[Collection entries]

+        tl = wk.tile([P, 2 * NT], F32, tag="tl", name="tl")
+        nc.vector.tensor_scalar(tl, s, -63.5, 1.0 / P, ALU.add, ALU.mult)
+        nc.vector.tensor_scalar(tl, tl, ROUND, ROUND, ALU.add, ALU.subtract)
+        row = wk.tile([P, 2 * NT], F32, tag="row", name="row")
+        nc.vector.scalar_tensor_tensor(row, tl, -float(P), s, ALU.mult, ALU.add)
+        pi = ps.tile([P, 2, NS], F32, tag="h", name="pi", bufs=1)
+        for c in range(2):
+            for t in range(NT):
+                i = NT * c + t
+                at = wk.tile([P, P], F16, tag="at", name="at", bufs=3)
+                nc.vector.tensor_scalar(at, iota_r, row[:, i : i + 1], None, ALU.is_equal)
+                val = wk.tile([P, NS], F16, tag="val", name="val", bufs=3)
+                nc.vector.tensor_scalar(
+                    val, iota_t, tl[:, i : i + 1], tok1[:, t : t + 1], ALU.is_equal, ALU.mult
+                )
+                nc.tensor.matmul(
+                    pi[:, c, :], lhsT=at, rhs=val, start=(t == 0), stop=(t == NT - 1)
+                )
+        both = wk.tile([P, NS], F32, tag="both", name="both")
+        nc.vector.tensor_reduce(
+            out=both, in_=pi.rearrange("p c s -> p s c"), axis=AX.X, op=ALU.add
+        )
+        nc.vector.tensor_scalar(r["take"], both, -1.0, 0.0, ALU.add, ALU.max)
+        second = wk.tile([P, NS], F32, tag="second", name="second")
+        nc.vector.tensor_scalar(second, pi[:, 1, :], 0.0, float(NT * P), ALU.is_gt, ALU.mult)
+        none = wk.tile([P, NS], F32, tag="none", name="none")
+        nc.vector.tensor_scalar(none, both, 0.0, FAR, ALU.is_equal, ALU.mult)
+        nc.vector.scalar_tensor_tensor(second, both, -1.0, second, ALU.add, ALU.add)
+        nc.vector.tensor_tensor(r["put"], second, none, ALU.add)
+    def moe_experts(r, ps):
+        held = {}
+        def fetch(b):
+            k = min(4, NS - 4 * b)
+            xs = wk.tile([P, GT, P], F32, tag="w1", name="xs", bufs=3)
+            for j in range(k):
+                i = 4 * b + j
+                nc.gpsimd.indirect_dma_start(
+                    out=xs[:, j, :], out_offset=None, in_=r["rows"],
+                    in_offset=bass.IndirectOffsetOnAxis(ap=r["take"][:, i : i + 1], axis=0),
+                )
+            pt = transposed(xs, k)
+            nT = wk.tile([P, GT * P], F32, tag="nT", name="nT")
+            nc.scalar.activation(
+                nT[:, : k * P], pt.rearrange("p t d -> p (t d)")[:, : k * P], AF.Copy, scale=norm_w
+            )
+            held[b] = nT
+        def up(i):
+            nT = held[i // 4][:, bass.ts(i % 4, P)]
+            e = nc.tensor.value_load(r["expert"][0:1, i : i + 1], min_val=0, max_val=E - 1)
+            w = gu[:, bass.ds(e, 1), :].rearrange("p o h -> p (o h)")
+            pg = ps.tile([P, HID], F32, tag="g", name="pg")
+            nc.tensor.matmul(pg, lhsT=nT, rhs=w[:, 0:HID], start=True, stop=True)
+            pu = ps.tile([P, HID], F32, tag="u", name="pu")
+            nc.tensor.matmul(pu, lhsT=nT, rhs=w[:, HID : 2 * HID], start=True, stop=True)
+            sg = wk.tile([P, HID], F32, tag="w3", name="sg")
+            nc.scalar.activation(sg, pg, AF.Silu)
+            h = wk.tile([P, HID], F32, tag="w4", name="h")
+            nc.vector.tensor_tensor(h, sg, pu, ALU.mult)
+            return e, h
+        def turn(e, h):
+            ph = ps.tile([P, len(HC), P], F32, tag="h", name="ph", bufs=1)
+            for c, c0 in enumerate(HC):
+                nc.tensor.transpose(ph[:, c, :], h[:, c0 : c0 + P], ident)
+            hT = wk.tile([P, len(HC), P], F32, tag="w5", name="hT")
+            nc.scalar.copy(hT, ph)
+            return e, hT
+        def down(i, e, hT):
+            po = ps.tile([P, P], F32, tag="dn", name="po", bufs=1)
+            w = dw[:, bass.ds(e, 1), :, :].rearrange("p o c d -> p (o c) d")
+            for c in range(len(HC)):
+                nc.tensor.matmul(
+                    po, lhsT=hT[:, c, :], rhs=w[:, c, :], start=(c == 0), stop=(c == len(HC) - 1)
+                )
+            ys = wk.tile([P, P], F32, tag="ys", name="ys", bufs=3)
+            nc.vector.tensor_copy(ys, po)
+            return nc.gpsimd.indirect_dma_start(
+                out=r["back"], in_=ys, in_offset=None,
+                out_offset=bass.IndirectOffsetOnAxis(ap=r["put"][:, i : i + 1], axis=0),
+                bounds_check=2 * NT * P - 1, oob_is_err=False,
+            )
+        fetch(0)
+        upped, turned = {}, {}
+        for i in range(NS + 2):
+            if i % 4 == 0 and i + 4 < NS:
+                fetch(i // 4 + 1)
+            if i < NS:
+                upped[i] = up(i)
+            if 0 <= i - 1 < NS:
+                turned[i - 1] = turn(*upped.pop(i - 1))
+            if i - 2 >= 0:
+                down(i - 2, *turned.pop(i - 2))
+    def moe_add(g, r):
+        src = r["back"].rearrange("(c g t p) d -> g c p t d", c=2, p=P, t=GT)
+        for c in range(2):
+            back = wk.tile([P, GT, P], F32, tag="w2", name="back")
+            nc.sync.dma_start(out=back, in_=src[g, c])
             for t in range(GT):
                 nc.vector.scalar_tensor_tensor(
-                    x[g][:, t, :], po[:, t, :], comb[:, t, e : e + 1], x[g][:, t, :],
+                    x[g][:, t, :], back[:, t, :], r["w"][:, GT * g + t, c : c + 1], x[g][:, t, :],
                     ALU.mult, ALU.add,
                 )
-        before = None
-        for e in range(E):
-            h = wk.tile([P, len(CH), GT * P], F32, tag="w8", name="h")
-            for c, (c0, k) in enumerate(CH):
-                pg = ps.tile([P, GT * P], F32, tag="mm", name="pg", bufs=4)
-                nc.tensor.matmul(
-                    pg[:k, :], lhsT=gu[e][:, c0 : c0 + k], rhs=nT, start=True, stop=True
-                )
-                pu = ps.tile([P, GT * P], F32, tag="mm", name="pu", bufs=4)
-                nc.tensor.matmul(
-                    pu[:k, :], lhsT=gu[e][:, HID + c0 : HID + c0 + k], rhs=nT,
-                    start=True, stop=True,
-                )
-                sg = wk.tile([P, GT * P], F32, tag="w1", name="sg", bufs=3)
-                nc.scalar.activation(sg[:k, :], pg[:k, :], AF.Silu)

WORK INSTRUCTION
Every line in the records that holds the word "enumerate" should be copied into the answer.

WRITTEN SOLUTION
+            for c, c0 in enumerate(HC):
-            for c, (c0, k) in enumerate(CH):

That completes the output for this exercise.